Sempre que um texto antigo abandona a narração impessoal e introduz um “nós”, não estamos diante de uma confissão espontânea, mas de uma técnica. Não é o sujeito que emerge; é o dispositivo retórico que entra em funcionamento. O pronome coletivo não acrescenta informação relevante, tampouco esclarece os fatos. Ele serve para outra coisa: criar a ilusão de proximidade e, com ela, uma obrigação tácita de confiança. O leitor não é convencido; é cooptado.
O testemunho, tão valorizado pela sensibilidade moderna, nunca foi garantia de verdade. É, no máximo, garantia de presença — e presença, por si só, nada prova. Pessoas estão presentes em todos os acontecimentos decisivos da história humana e quase sempre entendem mal o que presenciam. A convicção íntima de ter visto algo não protege ninguém do autoengano. Pelo contrário, costuma reforçá-lo.
A introdução súbita de uma voz que afirma “estávamos lá” cumpre uma função precisa: bloquear a dúvida antes que ela se formule. O leitor é convidado a aceitar o relato não porque ele seja coerente, mas porque questioná-lo pareceria indelicado. A dúvida passa a ser interpretada como desconfiança pessoal, não como exigência intelectual. Trata-se de um deslocamento sutil, porém eficaz, da crítica para o campo moral.
As religiões históricas não se estruturaram sobre provas, mas sobre relações de lealdade. Não exigem que se acredite em fatos, mas que se confie em narradores. A fé não é assentimento a proposições; é adesão a uma cadeia de vozes. O erro do racionalismo ingênuo foi imaginar que bastaria desmontar os enunciados para dissolver a crença. Mas crenças não sobrevivem porque são verdadeiras; sobrevivem porque organizam vínculos humanos.
A figura do acompanhante discreto — aquele que não protagoniza, mas legitima — é recorrente em toda construção de autoridade simbólica.

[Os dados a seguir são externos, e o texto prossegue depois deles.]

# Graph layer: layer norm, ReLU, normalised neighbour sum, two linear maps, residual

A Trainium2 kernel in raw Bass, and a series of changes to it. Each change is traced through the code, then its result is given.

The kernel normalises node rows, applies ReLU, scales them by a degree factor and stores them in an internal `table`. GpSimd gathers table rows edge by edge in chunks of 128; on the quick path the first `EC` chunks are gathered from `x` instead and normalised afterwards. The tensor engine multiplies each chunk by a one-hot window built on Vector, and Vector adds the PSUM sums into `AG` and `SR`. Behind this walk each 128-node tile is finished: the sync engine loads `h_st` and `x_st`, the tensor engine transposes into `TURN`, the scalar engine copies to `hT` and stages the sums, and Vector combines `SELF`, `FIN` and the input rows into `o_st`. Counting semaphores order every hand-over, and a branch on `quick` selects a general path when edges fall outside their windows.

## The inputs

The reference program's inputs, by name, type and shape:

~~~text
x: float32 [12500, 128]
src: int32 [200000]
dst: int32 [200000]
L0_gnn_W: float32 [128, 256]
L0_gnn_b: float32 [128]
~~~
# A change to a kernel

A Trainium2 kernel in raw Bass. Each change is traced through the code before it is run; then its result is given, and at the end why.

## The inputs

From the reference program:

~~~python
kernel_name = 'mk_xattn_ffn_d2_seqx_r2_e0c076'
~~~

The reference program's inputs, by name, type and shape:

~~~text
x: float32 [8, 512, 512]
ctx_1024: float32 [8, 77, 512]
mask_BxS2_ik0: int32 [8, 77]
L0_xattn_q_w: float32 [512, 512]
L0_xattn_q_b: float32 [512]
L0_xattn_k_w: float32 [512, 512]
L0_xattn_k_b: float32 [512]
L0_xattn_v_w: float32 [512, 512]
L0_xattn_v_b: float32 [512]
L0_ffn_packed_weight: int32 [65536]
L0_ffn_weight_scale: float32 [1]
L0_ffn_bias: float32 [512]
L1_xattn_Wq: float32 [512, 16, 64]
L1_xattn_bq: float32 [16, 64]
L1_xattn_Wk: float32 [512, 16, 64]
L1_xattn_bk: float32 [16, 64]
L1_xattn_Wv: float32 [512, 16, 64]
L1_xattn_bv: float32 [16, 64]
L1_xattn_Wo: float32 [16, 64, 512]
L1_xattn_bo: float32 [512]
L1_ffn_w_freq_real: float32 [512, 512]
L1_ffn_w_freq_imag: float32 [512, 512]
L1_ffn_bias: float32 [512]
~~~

Quem escreve não precisa dominar; basta enquadrar. Ao permanecer parcialmente invisível, o narrador preserva a aparência de neutralidade enquanto exerce controle decisivo sobre o sentido. A história, como sempre, é menos moldada por quem age do que por quem escolhe o que será lembrado.
A modernidade, que se imagina vacinada contra tais artifícios, apenas substituiu os personagens. Onde antes havia apóstolos, há especialistas. Onde havia testemunhas inspiradas, há sobreviventes, pacientes, usuários, identidades narrativas. O mecanismo é o mesmo: o relato pessoal converte-se em autoridade inquestionável, não porque seja mais verdadeiro, mas porque parece mais vulnerável. Questioná-lo soa cruel. E a crueldade tornou-se o pecado capital de uma cultura sem transcendência.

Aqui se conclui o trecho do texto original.